* **Task item**
Using the listing below, retype exactly the lines starting at the one with "DVE; new scatters." and ending at the one with "has left psT.", and include both.
----
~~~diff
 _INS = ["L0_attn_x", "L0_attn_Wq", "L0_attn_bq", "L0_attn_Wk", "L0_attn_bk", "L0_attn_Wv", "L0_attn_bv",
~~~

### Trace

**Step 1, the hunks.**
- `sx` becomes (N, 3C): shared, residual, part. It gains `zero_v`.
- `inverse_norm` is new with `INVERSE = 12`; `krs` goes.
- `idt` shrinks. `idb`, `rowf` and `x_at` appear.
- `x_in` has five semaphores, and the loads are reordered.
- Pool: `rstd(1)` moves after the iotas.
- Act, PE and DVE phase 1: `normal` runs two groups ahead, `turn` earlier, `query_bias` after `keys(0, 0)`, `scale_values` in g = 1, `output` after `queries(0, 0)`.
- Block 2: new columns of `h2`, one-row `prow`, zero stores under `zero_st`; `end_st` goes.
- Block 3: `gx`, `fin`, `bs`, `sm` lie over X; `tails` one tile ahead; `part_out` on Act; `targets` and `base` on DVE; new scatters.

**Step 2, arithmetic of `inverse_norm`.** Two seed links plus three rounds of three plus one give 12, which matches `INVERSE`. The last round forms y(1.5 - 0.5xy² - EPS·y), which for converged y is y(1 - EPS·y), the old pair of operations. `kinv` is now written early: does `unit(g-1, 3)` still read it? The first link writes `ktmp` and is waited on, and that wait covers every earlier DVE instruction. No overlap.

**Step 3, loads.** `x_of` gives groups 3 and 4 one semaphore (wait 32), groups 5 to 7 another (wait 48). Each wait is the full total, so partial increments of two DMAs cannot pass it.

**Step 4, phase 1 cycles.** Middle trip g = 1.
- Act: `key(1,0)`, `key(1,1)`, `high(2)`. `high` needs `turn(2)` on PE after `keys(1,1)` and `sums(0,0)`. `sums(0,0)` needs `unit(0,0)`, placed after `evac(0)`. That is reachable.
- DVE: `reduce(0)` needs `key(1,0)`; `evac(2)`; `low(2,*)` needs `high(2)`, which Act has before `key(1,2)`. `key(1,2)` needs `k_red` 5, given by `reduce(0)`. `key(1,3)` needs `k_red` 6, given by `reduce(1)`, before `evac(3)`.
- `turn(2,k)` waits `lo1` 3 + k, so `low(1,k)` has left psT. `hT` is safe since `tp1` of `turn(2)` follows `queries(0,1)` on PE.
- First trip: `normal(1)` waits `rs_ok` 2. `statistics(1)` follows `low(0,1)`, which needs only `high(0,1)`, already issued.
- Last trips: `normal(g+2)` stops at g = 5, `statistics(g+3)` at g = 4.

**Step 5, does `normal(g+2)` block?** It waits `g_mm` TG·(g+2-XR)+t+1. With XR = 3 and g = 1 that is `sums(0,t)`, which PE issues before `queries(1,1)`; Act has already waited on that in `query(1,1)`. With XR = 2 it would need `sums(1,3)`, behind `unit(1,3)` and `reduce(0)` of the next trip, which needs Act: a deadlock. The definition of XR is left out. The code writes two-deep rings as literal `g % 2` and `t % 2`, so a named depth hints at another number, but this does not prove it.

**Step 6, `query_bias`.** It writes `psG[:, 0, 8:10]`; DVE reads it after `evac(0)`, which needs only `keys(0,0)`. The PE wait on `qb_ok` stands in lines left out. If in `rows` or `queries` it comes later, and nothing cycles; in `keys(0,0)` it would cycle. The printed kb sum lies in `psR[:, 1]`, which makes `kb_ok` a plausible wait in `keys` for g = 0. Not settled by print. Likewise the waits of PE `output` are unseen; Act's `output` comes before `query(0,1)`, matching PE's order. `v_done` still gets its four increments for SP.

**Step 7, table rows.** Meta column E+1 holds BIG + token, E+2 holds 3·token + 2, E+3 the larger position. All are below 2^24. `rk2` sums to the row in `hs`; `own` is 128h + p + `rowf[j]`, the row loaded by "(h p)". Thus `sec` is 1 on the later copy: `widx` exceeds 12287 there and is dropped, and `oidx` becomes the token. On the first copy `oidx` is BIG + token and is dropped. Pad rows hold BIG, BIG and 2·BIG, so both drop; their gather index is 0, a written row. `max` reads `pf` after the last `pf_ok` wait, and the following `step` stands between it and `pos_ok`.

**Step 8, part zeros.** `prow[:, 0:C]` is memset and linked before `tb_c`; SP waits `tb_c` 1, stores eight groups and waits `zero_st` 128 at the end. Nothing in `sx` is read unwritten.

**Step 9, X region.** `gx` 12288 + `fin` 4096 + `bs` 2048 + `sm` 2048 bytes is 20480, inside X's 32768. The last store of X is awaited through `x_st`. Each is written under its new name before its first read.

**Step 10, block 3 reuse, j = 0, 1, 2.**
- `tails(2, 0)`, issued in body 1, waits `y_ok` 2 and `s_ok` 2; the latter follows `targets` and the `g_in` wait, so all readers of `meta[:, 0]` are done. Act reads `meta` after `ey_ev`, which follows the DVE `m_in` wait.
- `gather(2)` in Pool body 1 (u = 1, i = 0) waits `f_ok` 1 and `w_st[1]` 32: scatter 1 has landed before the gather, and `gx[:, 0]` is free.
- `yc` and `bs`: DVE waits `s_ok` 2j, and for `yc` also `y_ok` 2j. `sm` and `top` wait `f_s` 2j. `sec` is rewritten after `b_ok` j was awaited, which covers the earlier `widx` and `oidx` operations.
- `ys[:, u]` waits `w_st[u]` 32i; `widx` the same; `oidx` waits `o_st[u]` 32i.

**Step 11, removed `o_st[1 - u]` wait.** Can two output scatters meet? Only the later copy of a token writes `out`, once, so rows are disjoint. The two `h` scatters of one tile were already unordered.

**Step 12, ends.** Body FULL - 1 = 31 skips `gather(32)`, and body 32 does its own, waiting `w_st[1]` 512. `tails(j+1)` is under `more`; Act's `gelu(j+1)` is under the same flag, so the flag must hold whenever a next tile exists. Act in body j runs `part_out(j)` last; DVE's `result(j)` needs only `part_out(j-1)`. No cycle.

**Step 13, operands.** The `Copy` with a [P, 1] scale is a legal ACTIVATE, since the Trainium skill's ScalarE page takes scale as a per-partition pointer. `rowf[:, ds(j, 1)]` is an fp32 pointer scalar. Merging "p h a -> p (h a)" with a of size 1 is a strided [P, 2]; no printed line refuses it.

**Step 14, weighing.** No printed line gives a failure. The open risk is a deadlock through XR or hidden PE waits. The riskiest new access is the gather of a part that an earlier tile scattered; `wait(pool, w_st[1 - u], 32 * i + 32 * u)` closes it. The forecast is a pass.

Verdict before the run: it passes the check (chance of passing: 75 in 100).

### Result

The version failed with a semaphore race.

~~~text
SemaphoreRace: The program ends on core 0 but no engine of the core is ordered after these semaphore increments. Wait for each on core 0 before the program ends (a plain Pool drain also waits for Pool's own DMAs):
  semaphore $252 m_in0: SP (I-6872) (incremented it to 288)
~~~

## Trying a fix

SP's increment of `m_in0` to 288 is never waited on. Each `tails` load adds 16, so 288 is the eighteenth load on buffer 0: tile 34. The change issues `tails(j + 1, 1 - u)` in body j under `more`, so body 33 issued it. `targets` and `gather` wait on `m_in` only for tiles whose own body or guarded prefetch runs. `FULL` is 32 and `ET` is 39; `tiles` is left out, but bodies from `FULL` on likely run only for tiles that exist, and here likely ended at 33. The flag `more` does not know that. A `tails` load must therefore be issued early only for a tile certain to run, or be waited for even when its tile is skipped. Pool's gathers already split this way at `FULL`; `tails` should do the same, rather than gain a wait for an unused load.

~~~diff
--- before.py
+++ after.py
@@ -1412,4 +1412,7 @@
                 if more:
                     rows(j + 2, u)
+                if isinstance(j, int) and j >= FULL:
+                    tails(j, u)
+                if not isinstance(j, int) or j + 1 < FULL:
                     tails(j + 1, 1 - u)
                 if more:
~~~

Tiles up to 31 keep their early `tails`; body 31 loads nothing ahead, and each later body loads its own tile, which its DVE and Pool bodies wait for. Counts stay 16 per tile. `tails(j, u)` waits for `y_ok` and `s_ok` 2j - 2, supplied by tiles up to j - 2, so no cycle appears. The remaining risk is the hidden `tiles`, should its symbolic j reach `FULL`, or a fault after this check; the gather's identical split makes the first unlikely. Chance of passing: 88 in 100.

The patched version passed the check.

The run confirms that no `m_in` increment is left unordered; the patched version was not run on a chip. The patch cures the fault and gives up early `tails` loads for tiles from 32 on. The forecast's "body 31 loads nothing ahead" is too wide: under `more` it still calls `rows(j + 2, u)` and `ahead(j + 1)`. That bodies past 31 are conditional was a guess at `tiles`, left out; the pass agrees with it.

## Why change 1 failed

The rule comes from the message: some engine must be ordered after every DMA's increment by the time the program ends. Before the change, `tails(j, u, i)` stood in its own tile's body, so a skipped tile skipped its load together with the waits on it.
----
* **Reply to the exercise**
- Block 3: `gx`, `fin`, `bs`, `sm` lie over X; `tails` one tile ahead; `part_out` on Act; `targets` and `base` on DVE; new scatters.

**Step 2, arithmetic of `inverse_norm`.** Two seed links plus three rounds of three plus one give 12, which matches `INVERSE`. The last round forms y(1.5 - 0.5xy² - EPS·y), which for converged y is y(1 - EPS·y), the old pair of operations. `kinv` is now written early: does `unit(g-1, 3)` still read it? The first link writes `ktmp` and is waited on, and that wait covers every earlier DVE instruction. No overlap.

**Step 3, loads.** `x_of` gives groups 3 and 4 one semaphore (wait 32), groups 5 to 7 another (wait 48). Each wait is the full total, so partial increments of two DMAs cannot pass it.

**Step 4, phase 1 cycles.** Middle trip g = 1.
- Act: `key(1,0)`, `key(1,1)`, `high(2)`. `high` needs `turn(2)` on PE after `keys(1,1)` and `sums(0,0)`. `sums(0,0)` needs `unit(0,0)`, placed after `evac(0)`. That is reachable.
- DVE: `reduce(0)` needs `key(1,0)`; `evac(2)`; `low(2,*)` needs `high(2)`, which Act has before `key(1,2)`. `key(1,2)` needs `k_red` 5, given by `reduce(0)`. `key(1,3)` needs `k_red` 6, given by `reduce(1)`, before `evac(3)`.
- `turn(2,k)` waits `lo1` 3 + k, so `low(1,k)` has left psT. `hT` is safe since `tp1` of `turn(2)` follows `queries(0,1)` on PE.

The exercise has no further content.